Audiences understand. ACEP continues to fill top leadership positions with never-been-board-certified doctors. How is that championing the importance of certification in our specialty? A disproportionate number of ACEP leaders are executives with, officers of, and/or equity holders in, contract holding corporations whose operation requires the exploitation and control of our peers. How can we expect them to formally and definitively push back against those abuses? We can’t. People get it.

Then the big finish. I tell audiences that ACEP really isn’t interested in me. I am too close to the end of my career. But ACEP is very interested in my audience — young physicians just starting off. In the audience sit people who will be members for 30-35 years. Future committee members, board members, and officers at state and national levels. Those are the folks both AAEM and ACEP want, or need. Of course.

Because of that, young physicians have power. I encourage audience members to exercise that power by asking direct questions of ACEP leaders. Why isn’t exploitation of our colleagues formally considered unethical? Why does ACEP make a statement of an emergency physician’s “rights” but then have no mechanism to defend those rights? Leaders of tomorrow should start demanding change today. It’s their future.
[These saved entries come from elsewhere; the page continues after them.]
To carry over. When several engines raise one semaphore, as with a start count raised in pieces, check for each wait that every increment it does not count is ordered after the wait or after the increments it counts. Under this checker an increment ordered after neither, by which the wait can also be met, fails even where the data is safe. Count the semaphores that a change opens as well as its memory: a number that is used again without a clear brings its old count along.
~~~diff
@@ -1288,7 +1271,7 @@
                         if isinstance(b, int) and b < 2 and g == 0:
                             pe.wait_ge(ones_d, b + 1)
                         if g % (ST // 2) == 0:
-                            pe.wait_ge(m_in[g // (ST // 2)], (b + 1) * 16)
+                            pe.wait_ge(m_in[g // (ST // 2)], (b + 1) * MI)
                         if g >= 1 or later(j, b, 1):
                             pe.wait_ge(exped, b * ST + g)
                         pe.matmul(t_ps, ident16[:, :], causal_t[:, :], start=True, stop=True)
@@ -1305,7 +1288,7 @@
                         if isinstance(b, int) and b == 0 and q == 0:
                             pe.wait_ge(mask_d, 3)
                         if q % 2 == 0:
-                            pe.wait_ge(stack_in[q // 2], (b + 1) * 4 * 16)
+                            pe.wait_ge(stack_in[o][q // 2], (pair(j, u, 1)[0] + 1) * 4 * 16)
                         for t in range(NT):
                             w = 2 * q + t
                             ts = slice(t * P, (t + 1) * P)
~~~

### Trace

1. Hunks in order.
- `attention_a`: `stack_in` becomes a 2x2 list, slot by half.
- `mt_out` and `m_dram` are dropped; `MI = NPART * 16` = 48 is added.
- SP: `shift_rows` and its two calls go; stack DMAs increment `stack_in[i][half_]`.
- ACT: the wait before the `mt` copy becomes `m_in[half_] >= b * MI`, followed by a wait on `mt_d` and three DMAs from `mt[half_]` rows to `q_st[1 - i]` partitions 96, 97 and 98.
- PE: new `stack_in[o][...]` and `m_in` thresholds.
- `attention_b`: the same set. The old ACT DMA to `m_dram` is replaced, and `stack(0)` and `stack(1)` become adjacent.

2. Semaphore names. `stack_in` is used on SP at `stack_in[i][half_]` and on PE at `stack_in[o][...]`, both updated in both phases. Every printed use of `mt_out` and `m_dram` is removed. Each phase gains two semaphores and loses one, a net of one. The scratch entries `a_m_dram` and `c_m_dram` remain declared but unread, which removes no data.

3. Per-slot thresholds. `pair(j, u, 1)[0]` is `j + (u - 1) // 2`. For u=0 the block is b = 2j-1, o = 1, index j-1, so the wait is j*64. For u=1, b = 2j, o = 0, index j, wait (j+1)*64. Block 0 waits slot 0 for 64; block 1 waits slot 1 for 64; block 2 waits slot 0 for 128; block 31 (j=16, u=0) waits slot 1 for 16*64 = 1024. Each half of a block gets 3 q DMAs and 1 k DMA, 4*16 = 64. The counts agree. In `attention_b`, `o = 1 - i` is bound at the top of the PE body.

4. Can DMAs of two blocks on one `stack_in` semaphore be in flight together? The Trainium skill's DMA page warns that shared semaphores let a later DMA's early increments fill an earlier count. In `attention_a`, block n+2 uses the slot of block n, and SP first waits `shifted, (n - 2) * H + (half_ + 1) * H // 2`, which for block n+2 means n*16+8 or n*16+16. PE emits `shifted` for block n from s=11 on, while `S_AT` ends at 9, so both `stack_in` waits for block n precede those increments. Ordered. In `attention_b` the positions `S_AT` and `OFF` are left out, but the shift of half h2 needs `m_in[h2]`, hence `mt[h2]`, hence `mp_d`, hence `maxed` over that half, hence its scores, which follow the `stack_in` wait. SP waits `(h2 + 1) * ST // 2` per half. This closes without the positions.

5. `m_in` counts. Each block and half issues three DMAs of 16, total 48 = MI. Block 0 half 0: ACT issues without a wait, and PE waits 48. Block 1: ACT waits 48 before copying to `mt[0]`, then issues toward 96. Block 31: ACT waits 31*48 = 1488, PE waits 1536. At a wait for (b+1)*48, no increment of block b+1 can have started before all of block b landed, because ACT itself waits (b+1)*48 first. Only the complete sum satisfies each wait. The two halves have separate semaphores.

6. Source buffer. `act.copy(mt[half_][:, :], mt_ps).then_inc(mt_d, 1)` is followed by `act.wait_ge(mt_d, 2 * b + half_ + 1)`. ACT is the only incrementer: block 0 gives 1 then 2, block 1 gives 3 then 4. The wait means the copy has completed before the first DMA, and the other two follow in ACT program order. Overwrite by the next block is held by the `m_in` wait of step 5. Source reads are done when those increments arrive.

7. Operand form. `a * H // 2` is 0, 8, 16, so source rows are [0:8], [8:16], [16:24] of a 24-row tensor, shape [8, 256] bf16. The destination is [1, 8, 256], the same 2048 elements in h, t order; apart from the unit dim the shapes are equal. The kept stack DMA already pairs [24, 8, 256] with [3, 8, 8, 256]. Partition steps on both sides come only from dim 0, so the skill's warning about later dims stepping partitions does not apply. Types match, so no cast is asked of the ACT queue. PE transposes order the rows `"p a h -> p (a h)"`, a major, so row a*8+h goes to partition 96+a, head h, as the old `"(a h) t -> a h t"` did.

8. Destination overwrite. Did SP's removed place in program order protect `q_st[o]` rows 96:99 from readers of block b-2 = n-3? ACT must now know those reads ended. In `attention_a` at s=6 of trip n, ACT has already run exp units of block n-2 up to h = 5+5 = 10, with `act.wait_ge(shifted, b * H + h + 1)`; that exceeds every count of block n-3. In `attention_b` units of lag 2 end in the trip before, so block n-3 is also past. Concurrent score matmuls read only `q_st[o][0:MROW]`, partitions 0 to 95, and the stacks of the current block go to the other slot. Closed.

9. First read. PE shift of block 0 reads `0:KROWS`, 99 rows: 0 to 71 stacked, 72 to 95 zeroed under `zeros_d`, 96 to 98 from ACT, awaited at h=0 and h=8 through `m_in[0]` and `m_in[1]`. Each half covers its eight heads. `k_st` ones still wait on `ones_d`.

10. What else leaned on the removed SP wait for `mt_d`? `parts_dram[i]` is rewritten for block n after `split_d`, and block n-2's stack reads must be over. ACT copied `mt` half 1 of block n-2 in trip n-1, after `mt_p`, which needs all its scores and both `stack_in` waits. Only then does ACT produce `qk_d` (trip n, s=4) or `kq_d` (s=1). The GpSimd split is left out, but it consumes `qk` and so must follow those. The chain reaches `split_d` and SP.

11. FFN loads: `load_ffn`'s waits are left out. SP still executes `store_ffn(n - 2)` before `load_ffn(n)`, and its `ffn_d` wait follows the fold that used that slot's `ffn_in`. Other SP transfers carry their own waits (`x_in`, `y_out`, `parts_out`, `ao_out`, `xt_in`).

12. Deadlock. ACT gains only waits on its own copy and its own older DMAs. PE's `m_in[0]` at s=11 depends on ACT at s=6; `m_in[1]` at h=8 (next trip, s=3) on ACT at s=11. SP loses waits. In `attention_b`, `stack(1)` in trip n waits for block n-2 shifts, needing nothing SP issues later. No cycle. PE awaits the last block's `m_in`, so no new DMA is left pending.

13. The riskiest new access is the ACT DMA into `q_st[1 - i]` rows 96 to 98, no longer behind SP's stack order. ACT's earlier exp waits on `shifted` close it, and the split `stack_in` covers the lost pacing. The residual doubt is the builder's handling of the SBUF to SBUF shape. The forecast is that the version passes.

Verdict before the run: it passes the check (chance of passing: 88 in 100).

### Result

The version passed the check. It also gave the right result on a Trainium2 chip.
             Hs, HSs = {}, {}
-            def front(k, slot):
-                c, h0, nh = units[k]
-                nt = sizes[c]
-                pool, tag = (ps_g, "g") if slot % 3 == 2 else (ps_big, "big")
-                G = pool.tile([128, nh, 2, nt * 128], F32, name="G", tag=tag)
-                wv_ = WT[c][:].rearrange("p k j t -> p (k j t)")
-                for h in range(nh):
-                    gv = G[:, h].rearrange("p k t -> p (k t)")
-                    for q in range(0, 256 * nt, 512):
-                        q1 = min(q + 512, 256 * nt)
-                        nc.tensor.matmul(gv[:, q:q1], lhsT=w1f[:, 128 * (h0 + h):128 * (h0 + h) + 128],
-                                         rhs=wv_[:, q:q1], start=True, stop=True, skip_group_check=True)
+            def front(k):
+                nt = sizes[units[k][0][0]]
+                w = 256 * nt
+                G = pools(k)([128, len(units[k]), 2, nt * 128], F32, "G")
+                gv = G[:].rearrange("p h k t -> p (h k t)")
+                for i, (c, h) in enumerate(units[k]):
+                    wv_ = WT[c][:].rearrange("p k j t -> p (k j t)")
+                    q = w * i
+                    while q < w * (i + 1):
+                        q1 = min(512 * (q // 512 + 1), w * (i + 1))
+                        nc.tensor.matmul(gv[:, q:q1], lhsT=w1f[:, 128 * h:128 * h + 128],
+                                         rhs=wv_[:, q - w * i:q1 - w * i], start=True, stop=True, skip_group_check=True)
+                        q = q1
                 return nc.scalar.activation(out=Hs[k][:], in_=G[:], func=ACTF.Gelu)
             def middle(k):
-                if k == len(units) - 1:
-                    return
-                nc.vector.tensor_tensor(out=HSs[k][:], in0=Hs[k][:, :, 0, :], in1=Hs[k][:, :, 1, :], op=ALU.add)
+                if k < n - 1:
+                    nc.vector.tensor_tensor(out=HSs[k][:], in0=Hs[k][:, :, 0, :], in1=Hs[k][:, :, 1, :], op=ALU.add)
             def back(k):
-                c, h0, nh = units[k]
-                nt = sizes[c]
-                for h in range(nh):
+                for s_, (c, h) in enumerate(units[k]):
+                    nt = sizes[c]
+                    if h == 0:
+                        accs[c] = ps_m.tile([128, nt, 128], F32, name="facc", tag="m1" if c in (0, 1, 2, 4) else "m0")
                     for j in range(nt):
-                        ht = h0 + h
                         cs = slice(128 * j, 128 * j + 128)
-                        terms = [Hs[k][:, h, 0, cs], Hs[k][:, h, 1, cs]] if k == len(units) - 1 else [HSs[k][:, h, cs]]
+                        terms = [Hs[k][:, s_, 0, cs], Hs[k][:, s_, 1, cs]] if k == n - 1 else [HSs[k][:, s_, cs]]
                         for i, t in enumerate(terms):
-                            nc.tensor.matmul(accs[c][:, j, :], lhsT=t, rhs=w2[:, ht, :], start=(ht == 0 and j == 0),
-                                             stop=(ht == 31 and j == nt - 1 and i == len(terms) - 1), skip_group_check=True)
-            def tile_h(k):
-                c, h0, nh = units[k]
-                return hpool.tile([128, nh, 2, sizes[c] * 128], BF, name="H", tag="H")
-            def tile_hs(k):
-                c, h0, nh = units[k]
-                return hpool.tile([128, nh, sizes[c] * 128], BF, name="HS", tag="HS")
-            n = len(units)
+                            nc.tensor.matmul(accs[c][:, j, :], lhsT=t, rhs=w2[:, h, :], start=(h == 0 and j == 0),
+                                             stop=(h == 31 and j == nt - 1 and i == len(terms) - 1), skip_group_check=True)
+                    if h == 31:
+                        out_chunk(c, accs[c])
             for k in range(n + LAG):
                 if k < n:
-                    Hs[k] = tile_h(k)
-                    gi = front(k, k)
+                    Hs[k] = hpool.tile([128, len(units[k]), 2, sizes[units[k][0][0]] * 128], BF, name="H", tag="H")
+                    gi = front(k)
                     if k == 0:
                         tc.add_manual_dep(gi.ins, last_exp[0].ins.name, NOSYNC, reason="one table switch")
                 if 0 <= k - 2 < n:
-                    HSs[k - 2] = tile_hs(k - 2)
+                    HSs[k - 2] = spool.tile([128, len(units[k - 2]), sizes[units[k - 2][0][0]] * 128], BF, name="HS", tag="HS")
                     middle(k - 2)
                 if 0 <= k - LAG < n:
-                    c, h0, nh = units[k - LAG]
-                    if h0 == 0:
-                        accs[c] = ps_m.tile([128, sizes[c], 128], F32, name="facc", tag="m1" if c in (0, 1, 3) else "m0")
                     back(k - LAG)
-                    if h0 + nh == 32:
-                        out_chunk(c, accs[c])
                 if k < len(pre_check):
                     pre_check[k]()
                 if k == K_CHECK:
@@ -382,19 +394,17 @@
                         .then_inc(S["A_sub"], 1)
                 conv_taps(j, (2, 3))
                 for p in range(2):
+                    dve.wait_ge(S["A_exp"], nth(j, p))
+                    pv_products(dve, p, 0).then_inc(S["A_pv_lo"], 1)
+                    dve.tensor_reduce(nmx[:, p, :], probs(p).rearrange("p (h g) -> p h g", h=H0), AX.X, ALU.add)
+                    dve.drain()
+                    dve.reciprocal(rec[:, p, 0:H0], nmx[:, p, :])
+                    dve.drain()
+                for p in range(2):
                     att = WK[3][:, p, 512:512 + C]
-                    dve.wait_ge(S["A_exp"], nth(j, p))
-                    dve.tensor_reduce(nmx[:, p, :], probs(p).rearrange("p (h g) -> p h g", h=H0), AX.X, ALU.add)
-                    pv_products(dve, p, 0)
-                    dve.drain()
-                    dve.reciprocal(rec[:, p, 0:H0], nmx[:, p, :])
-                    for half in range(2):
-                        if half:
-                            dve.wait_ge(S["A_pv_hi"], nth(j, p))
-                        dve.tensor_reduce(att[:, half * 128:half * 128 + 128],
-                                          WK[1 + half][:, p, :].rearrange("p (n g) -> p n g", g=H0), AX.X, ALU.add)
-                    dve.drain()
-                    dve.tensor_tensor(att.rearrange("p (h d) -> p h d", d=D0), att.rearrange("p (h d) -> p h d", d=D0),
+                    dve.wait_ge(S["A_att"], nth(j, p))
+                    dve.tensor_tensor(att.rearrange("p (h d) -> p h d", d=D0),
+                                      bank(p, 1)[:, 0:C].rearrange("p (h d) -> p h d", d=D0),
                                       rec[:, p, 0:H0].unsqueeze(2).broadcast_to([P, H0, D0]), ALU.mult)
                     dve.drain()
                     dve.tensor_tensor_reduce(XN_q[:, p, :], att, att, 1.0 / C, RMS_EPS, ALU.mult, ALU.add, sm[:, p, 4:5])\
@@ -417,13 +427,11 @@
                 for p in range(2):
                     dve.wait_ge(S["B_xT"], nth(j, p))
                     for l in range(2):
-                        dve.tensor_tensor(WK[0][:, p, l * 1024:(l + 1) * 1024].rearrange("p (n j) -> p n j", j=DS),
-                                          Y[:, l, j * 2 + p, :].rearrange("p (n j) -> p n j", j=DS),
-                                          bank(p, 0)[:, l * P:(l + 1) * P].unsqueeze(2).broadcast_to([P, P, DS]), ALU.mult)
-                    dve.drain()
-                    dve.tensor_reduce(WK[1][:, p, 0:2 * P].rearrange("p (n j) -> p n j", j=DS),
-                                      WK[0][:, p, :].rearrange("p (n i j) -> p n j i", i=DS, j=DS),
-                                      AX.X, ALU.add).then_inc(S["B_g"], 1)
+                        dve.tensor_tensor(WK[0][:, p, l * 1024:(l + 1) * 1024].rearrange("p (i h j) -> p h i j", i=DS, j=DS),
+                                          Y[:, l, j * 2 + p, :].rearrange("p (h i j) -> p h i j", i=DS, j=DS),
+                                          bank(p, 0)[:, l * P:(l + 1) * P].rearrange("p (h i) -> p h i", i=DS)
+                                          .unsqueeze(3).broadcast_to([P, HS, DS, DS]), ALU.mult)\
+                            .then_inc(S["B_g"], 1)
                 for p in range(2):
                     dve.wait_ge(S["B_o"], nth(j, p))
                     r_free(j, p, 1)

So the slide. I got rid of it even before Dr. Kivela called me and complained about a broad array of issues and people. I am not surprised by the vehemence of his letter. Ultimately the slide just did not fit into the flow of the talk or its ultimate theme. I still think the slide captured the spirit of the issue, although it has some factual errors. And I regret that. As I should.

Some folks respond poorly when I say “I think our core issues are the most important issues in our specialty. They are about professional and practice integrity and we are their champion.” It may well sting but that’s the way I see it, as do many others. I understand that we face many other issues. But how can we maintain our integrity as a specialty when violation of those core issues seems to be condoned through silence? We can’t.

One last thing. Someone please tell ACEP to stop sending me those “We miss you” recruiting letters. It would save them considerable postage. Obviously.